Brown’un gezisi sırasında Brezilya Cumhurbaşkanı Lula da Silva, krizin “mavi gözlü beyazlar” tarafından yaratıldığını söylemiş ve faturanın dünyanın fakir kesimlerine çıkarılmamasını istemişti.
Gazeteye göre, Lula’nın bu sözleri küresel krizle mücadele konusunda Batı ile gelişmekte olan dünyanın önde gelen ekonomileri arasındaki görüş farklılığının giderek büyümekte olduğunu gösteriyor.
Sunday Times’ın başyazısında İngiltere’de yapılacak olan zirvenin üzerinde 1933’ün hayaletinin gezindiği ileri sürülüyor.
Yazıya göre, o zamanlar da şimdiki gibi dünya ekonomisi dev bir finansal şok yaşamış ardından küresel ticaret keskin bir düşüşe girmişti.
Gazete, 1933’de Londra’da düzenlenen ve 66 ülkenin katıldığı Parasal ve Ekonomik Konferans’ta Avrupa ile ABD arasında bölünmeler olduğunu ve zamanın ABD Başkanı Roosevelt’in zirveye katılmaya bile tenezzül etmediğini belirtiyor.
Gazete, “konferans başarısızlıkla sonuçlandı ve uluslararası işbirliğine yönelik bir sonraki girişim ancak ekonomik bunalımın savaşın önünü açması ardından mümkün oldu” diyor.
Sunday Telegraph’ın makaleler sayfasında yer alan, Ambrose Evans-Pritchard imzalı yazıda ise “dünyayı yıkımdan ancak bir birleşik cephe kurtarabilir” deniyor.
Yazara göre sınai, üretim Büyük Bunalım’dan da hızlı şekilde çöküşte ve G20 zirvesinde küresel ayrılıklar giderilemezse bunu hızla sosyal ve siyasi yıkım izleyecektir.
Yazara göre en büyük risk, Avrupa’nın izlediği çizginin Amerikan yönetici kesiminin tepkisine yol açmanın ve bunun da ABD’nin açık ticarete sırtını dönmesine neden olması…

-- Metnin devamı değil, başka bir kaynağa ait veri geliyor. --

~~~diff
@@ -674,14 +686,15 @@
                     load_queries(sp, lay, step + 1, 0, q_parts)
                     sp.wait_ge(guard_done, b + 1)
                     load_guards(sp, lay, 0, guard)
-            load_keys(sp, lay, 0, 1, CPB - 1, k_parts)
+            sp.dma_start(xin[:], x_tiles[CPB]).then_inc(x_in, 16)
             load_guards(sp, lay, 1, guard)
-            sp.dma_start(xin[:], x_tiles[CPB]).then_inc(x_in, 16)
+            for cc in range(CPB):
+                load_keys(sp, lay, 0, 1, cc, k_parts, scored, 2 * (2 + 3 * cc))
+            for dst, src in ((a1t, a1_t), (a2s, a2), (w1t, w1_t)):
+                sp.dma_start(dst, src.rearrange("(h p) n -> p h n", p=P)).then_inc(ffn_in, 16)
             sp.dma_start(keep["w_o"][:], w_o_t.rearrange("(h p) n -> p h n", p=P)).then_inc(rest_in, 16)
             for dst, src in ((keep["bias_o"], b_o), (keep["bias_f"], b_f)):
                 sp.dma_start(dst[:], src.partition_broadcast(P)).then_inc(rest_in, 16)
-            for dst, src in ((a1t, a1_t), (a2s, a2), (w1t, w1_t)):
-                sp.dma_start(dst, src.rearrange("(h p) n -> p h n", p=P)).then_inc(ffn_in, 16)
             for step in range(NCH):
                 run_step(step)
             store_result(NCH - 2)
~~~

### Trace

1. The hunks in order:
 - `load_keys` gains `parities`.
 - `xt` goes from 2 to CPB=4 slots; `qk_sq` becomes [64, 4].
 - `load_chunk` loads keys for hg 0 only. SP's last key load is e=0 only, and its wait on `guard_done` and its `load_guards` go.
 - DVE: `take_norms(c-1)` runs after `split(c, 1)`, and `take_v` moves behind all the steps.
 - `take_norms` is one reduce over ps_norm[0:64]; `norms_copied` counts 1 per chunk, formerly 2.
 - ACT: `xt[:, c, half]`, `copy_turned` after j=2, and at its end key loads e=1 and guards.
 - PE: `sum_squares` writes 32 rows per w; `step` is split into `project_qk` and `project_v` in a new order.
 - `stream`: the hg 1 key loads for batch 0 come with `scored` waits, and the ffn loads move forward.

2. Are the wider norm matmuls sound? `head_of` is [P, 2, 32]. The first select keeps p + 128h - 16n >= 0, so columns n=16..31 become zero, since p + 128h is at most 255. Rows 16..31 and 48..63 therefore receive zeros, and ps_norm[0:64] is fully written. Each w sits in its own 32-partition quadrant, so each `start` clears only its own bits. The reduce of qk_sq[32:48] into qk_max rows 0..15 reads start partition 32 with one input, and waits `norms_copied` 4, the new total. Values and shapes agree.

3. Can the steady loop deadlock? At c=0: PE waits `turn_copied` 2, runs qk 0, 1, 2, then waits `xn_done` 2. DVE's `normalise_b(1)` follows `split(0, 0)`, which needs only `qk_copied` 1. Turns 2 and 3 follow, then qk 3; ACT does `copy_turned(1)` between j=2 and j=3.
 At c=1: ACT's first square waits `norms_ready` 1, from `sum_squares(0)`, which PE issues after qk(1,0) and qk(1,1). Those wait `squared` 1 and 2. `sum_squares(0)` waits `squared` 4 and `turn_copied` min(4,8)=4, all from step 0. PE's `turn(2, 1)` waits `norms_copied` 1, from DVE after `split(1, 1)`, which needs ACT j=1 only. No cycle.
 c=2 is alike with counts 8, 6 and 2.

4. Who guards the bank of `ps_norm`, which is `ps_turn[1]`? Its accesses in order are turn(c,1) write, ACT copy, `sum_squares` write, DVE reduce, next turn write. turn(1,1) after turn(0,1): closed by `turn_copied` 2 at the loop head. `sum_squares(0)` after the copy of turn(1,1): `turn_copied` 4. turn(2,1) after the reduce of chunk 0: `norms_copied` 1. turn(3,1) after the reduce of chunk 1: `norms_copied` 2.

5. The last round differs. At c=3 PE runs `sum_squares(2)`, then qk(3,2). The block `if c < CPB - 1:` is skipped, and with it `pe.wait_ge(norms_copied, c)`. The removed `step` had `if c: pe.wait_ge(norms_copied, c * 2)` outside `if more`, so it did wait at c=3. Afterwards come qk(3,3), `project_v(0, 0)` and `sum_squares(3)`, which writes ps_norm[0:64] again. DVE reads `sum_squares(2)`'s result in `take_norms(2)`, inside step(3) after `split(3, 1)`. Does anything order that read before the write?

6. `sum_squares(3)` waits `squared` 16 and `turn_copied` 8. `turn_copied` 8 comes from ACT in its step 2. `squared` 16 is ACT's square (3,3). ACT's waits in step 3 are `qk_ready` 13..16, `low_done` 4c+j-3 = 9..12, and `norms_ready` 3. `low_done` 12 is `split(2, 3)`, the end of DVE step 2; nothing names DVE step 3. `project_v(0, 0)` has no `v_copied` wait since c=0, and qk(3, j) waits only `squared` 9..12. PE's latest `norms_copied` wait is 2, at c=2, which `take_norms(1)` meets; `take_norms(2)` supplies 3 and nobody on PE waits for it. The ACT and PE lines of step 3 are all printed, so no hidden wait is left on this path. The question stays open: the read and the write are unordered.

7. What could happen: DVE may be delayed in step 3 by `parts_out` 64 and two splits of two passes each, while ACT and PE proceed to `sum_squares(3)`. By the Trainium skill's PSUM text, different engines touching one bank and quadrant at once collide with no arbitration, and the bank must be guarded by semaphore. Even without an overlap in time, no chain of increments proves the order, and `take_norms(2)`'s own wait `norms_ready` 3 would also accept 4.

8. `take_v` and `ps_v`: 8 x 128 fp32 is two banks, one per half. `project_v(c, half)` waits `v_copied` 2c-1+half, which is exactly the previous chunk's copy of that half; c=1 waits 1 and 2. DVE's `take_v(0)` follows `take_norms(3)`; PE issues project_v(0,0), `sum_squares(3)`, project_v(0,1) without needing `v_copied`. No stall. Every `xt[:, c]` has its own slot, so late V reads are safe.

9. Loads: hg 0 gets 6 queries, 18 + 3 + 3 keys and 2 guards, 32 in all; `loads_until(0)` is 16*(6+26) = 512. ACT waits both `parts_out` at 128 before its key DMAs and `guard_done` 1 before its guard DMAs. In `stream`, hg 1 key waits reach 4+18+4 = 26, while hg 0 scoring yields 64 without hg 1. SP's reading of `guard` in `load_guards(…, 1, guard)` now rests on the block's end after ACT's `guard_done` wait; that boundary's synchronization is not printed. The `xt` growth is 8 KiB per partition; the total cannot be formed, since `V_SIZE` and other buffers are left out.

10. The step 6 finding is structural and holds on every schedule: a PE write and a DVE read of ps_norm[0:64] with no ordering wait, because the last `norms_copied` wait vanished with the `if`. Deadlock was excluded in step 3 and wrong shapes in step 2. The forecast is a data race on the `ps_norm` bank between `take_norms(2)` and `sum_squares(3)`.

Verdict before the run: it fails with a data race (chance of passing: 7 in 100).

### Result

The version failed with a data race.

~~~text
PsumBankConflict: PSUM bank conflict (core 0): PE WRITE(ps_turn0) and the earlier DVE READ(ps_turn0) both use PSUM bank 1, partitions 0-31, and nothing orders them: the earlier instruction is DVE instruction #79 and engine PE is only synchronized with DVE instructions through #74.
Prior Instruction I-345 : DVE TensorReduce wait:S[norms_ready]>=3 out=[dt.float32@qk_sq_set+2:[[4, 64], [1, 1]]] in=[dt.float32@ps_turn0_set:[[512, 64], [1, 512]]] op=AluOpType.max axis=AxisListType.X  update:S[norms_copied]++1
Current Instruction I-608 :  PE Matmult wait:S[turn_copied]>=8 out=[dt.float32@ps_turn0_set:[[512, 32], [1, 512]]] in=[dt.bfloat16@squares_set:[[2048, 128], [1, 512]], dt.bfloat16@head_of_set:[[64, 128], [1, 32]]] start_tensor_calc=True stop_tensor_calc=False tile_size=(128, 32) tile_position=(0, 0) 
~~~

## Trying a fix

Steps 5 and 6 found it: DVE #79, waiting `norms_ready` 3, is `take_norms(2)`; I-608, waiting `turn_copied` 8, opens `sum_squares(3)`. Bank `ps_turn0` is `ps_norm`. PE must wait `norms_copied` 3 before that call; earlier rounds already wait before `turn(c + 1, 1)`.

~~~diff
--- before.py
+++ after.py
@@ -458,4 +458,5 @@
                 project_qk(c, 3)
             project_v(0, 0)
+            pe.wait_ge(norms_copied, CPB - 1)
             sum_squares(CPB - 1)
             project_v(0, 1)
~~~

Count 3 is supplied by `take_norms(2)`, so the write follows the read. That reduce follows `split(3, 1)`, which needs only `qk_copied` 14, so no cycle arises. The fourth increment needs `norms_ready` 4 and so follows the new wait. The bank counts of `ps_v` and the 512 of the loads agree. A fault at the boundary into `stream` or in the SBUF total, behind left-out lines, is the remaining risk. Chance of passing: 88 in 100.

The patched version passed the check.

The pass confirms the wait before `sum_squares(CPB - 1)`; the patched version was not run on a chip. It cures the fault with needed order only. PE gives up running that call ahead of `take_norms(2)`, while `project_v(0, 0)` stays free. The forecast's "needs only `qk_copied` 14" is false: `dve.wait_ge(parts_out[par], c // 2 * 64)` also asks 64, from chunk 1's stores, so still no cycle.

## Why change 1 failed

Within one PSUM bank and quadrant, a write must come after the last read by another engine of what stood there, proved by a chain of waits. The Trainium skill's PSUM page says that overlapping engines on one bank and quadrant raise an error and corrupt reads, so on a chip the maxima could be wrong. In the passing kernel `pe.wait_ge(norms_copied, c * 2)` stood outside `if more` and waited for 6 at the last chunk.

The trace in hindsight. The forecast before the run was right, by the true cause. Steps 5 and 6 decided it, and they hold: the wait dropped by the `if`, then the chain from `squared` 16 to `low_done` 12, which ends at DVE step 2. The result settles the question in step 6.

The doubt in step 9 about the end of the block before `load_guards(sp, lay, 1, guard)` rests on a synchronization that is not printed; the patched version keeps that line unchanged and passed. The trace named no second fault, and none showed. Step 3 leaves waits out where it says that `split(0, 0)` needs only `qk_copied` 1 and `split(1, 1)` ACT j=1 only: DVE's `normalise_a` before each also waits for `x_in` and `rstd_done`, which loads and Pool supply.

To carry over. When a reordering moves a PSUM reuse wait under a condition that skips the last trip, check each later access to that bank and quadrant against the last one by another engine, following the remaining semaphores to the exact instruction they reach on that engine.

Observer’ın ekonomi konularında uzman yazarlarından Will Hutton, zirve hakkında olumlu beklentilere sahip.
Hutton, bazı kesimlerin zirvenin nafile olduğu görüşünde olduklarını ancak zirveden önemli sonuçlar çıkabileceğini ileri sürüyor.
Gazetenin iç siyaset uzmanı yazarlarından Andrew Rawnsley ise gelişmelerin Başbakan Brown’un “küresel bir devden ziyade ortadaki domuzcuk” olduğunu gösterdiği kanısında.
Yazar, “kendi Maliye Bakanı ile Merkez Bankası Başkanı’na söz geçiremeyen Brown’un dünyanın gerisine akıl öğretecek hali pek yok” diyor.